Hot Chicks
Legal or Not, Chickens Are the Chic New Backyard Addition
http://www.washingtonpost.com/wp-dyn/content/story/2009/05/13/ST2009051301310.html?hpid=smartlivingBy Adrian Higgins
Washington Post Staff Writer
Thursday, May 14, 2009
Shenandoah is a red-feathered hen nestled under the right arm of Anna Mae Conrad, who is 10 and lives in Takoma Park. "When you hold her for a long time," Anna Mae says, "you can feel her relax; you can feel her putting pressure on you." Anna Mae strokes the stole of plumage around Shenandoah's neck, and the bird closes her eyes in a moment of chicken bliss. "This is actually my chicken."
The announcement is to distinguish Shenandoah from the four other hens clucking softly in the back yard of the home where Anna Mae lives with mom Mary Cush, dad Kevin Conrad and sister Zhania. The family got its first bird six years ago, and the hens live in a converted greenhouse in a corner of the shaded lot, which is in an established suburban neighborhood inside the Capital Beltway.
The Conrads are at the vanguard of a resurgent interest in backyard chicken keeping, especially in distinctly nonrural settings. In cities across the United States, raising backyard poultry has suddenly become as chic as growing your own vegetables. It's all part of the back-to-the-land movement whose proponents want to save on grocery bills, take control of their food supply and reduce the carbon footprint of industrial agriculture.

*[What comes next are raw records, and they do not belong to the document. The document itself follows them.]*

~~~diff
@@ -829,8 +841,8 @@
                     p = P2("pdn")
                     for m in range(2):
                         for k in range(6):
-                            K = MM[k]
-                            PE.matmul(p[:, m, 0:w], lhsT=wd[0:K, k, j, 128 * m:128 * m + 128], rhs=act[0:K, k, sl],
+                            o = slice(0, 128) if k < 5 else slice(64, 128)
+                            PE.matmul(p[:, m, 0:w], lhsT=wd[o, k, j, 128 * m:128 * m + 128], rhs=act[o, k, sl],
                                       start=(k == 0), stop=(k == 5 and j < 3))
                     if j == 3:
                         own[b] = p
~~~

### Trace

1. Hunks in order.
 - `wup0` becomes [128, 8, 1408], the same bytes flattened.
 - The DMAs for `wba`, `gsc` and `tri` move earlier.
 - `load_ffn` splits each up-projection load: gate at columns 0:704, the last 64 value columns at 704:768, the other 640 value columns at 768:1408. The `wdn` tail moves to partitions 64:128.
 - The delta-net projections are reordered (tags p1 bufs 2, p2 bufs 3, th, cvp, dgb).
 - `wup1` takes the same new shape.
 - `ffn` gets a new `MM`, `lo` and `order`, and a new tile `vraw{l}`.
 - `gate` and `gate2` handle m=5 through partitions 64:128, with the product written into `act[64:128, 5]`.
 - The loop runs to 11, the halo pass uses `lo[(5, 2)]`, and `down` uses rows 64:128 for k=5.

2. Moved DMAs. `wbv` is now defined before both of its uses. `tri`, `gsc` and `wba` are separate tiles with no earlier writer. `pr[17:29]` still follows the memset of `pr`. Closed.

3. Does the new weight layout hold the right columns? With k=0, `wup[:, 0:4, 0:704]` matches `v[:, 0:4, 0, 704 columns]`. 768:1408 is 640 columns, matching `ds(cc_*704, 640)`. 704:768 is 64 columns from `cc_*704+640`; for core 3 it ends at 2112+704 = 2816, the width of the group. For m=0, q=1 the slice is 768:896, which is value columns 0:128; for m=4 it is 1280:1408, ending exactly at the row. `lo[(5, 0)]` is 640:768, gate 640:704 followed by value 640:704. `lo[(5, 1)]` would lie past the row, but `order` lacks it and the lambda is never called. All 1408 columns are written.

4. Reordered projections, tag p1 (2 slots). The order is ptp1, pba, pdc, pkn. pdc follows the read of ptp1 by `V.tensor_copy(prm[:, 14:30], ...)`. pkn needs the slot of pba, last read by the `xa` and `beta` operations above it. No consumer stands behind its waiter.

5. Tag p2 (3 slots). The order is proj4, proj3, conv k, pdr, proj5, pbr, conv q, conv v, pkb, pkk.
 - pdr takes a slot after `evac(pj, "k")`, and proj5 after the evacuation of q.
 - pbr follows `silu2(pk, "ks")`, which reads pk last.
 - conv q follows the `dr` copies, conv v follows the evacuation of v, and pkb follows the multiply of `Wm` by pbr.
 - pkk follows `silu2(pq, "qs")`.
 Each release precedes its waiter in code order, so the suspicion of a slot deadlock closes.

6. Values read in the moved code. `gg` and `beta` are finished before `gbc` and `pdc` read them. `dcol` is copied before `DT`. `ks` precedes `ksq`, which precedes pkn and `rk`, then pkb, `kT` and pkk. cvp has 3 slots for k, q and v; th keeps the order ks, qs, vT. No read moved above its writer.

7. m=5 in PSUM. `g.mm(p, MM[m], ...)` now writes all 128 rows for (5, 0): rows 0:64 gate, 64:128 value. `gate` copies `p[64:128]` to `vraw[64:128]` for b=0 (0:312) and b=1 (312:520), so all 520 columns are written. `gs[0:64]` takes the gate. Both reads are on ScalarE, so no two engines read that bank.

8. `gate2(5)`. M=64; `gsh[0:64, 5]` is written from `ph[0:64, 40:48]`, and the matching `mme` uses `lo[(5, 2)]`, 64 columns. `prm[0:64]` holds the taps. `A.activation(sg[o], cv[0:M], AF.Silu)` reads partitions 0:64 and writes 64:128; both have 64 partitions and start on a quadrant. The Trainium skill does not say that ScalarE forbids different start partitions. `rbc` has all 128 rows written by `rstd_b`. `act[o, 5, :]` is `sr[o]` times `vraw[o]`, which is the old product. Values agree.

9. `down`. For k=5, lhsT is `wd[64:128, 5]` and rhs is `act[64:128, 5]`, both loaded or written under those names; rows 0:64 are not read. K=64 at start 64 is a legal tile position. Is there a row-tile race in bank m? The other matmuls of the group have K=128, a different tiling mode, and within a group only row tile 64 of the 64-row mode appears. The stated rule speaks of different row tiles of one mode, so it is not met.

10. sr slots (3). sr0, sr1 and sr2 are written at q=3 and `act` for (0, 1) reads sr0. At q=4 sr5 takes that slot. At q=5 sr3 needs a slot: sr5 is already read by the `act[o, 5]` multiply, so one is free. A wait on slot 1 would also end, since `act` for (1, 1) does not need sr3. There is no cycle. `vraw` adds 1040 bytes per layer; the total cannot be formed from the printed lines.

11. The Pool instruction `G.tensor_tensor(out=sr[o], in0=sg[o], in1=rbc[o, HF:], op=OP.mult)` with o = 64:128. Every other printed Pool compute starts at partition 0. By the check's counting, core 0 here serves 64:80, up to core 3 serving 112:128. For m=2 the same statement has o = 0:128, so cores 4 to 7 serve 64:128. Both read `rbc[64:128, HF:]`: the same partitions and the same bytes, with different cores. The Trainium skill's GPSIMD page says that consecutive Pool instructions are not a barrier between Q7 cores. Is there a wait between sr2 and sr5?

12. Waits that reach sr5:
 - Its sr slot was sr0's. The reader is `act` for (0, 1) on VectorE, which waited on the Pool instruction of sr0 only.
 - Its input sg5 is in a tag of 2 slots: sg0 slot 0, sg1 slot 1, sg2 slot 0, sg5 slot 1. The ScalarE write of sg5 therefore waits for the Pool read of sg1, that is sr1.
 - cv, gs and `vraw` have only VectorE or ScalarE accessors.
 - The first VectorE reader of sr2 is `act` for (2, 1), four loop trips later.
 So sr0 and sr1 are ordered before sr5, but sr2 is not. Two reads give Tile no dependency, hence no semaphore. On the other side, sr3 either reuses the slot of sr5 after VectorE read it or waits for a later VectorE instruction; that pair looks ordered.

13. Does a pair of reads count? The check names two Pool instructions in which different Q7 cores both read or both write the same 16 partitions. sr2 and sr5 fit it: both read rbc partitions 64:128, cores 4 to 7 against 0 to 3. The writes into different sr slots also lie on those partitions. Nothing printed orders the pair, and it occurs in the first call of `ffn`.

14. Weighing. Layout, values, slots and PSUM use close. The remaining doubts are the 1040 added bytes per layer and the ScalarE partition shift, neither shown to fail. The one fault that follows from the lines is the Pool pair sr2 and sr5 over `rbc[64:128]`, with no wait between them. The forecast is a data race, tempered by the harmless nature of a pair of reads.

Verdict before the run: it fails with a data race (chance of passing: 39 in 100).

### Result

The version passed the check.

The urban homesteading movement got a huge symbolic boost this spring when the first family installed a 1,100-square-foot vegetable garden at the White House. Poultry is the natural next step in the sustainable back yard; chickens produce eggs, devour kitchen scraps and add manure to the compost pile.
"Chickens are America's cool new pet," said Dave Belanger, publisher of the magazine Backyard Poultry. When he launched it three years ago, "we were thinking 15 to 20 thousand" subscriptions, he said. The print run for the bimonthly is now 100,000.